3D Mini Spheroids for drug screening – large scale production and deep learning spheroid classification

3D cell culture and more recently Organ-on-Chip formats can accurately recapitulate many aspects of in vivo cell function, protein expression and metabolism, that diverge between conventional adherent cell culture on surfaces and actual tissue. Despite these benefits, adherent (2D) cell culture remains the predominant cell culture format for cell based high-throughput assays in drug development. The large numbers of cells required for 3D spheroids and Organs-on-Chips, the limited scalability of these large 3D formats to tens of thousands of conditions, and automation of tissue analysis are key challenges hindering widespread use of 3D models in early drug development. The cost effective use of 3D models in early drug development will require new minimal 3D cell models to be developed, produced and handled at the scale of millions of spheroids and finally assayed and analyzed rapidly. In this presentation, we address the production of spheroids by the hundreds of thousands using an automated droplet microfluidics based platform for high throughput production of millions of miniaturized spheroids.

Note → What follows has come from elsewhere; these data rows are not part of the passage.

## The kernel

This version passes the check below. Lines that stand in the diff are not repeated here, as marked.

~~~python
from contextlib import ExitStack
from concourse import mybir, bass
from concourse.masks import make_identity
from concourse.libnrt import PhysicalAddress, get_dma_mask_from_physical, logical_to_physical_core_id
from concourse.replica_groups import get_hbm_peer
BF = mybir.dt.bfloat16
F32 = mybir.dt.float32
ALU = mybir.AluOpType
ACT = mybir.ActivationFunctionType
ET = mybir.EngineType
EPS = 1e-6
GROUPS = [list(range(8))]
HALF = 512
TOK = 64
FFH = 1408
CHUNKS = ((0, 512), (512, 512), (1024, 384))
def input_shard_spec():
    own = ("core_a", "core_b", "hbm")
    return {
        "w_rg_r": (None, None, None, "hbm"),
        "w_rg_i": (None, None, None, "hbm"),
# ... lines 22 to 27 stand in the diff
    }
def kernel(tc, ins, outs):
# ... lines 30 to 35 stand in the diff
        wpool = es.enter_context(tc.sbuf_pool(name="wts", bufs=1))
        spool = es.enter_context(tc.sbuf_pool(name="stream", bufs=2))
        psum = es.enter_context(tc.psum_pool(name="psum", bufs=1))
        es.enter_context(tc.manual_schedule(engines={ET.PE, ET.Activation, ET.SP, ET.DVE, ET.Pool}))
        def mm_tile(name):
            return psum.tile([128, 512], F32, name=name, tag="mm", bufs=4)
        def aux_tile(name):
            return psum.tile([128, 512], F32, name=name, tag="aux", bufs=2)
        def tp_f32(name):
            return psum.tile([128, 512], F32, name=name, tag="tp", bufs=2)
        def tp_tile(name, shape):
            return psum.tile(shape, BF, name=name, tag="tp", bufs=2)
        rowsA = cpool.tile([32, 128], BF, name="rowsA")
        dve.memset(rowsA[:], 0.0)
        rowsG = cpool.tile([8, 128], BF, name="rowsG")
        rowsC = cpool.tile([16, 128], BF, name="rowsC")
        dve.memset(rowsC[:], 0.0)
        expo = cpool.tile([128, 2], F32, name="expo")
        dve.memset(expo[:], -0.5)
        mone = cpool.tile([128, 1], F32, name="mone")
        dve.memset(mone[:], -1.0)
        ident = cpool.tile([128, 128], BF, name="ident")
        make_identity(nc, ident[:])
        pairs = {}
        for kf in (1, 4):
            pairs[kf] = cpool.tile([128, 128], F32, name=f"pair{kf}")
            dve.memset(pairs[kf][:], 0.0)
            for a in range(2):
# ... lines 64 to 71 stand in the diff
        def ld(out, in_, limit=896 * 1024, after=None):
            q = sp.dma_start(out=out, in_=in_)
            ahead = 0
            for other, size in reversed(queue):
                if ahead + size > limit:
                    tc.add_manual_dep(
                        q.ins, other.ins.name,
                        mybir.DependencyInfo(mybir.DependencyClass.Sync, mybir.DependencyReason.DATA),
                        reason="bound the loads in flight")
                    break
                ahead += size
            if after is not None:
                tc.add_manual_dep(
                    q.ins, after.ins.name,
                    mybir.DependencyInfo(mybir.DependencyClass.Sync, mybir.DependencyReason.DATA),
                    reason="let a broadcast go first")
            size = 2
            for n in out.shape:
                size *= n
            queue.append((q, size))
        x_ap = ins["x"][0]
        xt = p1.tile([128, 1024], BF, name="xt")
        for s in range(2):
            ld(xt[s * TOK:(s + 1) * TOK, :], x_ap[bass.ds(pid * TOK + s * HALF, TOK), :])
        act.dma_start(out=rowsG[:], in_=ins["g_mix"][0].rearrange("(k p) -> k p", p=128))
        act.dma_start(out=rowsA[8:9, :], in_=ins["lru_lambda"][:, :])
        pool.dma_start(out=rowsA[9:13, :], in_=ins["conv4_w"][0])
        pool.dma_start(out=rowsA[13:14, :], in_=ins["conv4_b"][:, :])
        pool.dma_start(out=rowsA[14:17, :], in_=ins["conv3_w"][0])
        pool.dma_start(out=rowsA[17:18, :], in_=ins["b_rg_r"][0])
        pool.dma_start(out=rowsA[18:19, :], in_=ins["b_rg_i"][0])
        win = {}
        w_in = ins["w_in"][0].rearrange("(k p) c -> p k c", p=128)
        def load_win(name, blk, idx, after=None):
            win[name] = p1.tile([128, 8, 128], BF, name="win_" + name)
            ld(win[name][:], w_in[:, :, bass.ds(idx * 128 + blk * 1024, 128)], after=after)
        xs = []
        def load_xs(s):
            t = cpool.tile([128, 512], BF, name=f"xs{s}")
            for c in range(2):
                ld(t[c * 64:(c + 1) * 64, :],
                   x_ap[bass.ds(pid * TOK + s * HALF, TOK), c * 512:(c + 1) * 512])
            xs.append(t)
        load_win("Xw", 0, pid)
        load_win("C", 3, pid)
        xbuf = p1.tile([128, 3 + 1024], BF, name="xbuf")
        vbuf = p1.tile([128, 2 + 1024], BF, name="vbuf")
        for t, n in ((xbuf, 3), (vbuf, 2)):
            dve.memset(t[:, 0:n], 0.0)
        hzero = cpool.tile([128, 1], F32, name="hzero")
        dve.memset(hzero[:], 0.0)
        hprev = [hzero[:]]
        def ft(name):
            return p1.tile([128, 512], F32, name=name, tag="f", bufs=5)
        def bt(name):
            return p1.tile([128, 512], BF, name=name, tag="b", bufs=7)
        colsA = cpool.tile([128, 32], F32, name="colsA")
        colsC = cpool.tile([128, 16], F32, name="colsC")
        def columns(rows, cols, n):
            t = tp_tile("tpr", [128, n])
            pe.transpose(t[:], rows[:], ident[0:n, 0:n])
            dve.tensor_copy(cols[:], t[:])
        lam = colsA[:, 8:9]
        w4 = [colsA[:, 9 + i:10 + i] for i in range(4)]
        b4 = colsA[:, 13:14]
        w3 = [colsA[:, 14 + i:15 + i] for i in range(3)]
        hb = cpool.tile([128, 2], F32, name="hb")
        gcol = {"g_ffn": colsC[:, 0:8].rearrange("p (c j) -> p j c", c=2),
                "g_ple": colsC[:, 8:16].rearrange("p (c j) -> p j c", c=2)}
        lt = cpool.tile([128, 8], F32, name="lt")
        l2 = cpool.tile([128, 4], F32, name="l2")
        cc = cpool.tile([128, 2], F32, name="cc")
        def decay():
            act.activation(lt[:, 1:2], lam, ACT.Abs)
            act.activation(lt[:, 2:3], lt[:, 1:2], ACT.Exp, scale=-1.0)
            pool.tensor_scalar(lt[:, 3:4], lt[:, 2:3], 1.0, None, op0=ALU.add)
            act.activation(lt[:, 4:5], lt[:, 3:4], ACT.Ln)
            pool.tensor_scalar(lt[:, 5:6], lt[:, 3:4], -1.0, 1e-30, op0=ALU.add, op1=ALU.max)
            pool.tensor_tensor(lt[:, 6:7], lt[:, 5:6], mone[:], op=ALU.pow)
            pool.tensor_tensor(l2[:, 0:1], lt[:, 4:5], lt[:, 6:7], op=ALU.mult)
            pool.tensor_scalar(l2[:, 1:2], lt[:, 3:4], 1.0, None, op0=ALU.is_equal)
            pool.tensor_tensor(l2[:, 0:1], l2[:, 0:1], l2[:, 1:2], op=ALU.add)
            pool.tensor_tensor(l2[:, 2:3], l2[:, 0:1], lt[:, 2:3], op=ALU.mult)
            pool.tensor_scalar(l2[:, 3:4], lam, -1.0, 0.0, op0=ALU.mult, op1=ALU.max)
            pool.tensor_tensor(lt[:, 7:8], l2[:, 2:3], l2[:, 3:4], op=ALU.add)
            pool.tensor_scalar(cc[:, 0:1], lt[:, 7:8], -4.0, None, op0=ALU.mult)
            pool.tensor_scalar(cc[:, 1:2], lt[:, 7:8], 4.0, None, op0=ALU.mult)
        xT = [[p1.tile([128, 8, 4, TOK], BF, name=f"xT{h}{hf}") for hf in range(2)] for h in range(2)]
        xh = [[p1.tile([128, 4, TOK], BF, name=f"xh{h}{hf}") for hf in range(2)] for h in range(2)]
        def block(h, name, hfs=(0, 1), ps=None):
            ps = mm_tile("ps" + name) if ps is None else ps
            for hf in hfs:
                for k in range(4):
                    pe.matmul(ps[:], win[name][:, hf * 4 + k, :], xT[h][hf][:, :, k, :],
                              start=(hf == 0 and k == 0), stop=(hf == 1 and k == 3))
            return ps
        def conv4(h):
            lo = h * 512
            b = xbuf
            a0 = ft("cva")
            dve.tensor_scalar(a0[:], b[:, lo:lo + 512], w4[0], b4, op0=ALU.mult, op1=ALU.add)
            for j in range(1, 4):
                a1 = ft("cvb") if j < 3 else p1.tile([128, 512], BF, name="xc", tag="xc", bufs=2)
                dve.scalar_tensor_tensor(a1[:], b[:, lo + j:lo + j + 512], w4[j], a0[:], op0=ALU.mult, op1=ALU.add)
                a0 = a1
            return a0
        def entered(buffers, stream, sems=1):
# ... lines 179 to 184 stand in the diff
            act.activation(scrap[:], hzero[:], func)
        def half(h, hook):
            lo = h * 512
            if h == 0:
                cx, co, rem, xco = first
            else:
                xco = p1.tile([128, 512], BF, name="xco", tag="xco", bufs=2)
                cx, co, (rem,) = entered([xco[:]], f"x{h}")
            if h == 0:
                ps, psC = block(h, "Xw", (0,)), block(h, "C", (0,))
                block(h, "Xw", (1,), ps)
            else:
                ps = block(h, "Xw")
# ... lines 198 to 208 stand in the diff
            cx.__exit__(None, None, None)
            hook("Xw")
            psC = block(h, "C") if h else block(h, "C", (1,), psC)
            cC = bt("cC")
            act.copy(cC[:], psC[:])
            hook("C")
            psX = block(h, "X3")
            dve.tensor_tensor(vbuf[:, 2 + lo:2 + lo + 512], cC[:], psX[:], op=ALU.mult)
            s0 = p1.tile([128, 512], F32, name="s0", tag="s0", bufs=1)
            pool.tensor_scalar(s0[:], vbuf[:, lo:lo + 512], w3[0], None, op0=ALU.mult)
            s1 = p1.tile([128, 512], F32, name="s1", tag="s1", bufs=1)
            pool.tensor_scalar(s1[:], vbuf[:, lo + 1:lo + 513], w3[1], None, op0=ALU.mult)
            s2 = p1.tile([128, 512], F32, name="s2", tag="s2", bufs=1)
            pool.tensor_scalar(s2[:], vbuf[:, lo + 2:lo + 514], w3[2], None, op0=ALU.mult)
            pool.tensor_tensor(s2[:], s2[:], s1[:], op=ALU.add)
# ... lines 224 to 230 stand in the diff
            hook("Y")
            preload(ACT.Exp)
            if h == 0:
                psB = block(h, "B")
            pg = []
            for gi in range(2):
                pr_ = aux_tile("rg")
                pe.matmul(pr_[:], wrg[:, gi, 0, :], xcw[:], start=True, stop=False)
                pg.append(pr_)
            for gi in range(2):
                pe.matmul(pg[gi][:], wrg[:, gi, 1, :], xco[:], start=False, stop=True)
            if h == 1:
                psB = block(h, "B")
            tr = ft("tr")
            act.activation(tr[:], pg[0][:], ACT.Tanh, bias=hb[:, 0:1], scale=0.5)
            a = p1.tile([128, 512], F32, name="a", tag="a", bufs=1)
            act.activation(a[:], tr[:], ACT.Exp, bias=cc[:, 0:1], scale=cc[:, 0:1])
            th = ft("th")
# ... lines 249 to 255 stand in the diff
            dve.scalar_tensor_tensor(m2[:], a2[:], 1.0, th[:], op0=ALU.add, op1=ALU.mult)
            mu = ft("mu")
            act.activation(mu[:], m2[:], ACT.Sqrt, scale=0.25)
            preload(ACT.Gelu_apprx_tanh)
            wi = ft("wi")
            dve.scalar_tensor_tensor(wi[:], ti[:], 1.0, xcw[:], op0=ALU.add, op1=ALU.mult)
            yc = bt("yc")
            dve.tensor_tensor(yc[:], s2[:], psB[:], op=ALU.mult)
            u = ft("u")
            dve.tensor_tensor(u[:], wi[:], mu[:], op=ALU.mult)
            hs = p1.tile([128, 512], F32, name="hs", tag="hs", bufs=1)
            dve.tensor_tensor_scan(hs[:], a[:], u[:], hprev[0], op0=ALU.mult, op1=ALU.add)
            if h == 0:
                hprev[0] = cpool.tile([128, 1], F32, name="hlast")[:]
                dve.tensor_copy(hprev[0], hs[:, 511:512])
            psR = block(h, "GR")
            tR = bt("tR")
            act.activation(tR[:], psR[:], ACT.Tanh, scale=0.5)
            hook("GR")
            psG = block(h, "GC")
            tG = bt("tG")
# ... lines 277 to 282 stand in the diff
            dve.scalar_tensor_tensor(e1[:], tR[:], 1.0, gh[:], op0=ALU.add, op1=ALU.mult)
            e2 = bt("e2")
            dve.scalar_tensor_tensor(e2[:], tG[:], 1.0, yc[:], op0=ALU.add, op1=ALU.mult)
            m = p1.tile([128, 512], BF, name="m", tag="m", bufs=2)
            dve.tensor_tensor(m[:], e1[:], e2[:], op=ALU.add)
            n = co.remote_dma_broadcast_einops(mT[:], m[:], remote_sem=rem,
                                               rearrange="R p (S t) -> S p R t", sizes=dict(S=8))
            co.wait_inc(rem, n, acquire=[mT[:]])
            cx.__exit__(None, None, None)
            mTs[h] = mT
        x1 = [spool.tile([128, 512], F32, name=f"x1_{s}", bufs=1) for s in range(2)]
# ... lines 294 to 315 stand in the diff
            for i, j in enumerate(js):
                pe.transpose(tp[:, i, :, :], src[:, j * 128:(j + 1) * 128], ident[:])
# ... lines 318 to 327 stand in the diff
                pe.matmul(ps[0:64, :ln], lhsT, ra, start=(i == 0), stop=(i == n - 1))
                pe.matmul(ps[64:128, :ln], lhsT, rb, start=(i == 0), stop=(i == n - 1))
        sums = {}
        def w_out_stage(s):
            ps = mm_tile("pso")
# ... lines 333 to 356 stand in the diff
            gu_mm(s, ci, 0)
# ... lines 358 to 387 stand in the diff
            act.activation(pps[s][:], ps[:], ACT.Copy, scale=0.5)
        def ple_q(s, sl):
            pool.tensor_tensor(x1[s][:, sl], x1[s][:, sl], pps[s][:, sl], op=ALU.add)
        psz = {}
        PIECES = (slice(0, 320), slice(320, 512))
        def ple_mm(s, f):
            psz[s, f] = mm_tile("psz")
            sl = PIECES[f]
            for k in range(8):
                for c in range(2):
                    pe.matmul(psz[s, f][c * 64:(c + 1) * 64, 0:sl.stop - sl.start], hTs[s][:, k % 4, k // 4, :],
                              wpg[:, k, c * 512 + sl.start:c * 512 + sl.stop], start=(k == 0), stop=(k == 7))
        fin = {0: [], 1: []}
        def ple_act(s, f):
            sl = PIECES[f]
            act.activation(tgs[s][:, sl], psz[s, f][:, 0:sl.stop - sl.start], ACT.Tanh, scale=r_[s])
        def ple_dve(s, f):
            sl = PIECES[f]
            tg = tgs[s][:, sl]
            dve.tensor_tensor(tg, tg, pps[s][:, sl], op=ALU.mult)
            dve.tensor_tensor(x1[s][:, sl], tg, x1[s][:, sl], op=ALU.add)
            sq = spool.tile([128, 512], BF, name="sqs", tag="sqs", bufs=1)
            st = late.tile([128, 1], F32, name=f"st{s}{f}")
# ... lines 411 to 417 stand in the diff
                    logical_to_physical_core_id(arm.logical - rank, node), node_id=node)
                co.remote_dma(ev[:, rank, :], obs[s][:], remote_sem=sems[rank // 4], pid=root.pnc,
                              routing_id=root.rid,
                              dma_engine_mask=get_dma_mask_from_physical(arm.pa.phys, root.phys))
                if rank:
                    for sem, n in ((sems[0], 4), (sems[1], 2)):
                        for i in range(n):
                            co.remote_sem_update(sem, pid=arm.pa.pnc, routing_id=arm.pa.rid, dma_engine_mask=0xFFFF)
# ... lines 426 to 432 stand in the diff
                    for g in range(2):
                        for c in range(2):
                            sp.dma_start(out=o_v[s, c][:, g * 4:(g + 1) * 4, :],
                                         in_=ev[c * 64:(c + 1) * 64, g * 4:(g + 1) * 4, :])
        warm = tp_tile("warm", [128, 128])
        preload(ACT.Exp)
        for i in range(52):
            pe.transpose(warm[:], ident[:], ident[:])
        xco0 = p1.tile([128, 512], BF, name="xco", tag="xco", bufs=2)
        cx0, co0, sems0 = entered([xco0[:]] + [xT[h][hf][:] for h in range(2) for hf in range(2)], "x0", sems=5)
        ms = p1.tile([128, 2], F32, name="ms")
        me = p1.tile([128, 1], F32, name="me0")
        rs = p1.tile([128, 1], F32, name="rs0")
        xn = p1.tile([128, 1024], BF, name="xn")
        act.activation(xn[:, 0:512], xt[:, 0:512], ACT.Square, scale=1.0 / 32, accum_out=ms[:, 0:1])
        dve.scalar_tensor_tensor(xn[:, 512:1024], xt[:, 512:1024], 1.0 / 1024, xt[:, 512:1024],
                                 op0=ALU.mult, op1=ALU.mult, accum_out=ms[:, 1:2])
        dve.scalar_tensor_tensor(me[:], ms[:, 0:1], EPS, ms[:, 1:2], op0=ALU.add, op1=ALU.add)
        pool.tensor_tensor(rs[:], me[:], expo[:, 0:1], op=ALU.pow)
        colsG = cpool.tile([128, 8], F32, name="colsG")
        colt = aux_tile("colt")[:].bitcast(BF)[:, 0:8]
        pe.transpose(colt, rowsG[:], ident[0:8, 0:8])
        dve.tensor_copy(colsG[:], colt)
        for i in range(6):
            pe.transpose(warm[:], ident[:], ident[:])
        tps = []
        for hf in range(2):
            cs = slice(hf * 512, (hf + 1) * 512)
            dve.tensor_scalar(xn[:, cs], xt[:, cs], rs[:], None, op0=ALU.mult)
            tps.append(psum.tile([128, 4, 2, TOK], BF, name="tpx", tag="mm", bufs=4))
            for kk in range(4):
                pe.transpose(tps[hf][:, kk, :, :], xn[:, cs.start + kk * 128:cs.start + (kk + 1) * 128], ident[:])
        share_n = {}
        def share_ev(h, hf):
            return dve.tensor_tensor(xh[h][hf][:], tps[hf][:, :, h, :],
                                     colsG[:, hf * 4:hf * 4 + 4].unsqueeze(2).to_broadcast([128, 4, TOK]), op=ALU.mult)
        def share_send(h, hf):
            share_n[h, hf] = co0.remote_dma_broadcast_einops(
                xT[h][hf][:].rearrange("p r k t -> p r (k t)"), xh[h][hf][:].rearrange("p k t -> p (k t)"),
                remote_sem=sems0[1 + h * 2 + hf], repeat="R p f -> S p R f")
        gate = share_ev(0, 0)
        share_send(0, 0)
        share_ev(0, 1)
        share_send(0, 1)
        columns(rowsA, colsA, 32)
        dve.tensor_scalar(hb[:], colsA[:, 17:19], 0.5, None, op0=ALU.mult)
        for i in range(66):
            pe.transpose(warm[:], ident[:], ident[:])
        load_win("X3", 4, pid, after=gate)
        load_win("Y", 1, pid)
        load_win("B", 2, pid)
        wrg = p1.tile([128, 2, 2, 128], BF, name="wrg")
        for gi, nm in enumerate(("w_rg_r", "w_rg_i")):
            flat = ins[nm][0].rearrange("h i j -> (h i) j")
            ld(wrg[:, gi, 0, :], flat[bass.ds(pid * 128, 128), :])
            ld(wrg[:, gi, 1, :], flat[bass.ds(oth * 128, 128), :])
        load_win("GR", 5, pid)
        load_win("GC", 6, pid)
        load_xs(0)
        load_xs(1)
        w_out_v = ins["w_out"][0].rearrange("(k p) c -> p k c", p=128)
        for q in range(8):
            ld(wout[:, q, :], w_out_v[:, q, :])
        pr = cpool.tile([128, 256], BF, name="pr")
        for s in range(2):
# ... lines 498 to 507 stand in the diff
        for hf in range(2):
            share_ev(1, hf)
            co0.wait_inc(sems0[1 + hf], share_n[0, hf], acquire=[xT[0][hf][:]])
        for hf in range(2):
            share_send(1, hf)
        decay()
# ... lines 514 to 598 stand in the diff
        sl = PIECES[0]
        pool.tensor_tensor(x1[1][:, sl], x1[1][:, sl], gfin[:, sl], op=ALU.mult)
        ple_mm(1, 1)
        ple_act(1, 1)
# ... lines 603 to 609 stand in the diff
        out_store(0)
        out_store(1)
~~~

Automation of tissue analysis presents an additional challenge. Deep learning approaches, such as the use of convolutional neural networks have proven useful in automating tasks such as image classification and segmentation, previously out of reach to traditional machine learning. We present the training of a CNN model for automated spheroid classification, and apply it to optimize and improve our understanding of the process of cell aggregation and spheroid formation in microfluidic droplets. We apply our CNN model to the classification of mini-spheroid formation from 3 different cell lines over time and across a number of different droplet formulations to map out incubation time and physico-chemical environment requirements for mini-spheroid formation. We are currently extending the use of our CNN model to classify responses to spheroid assembly environmental conditions and a larger range of cell lines and primary cells.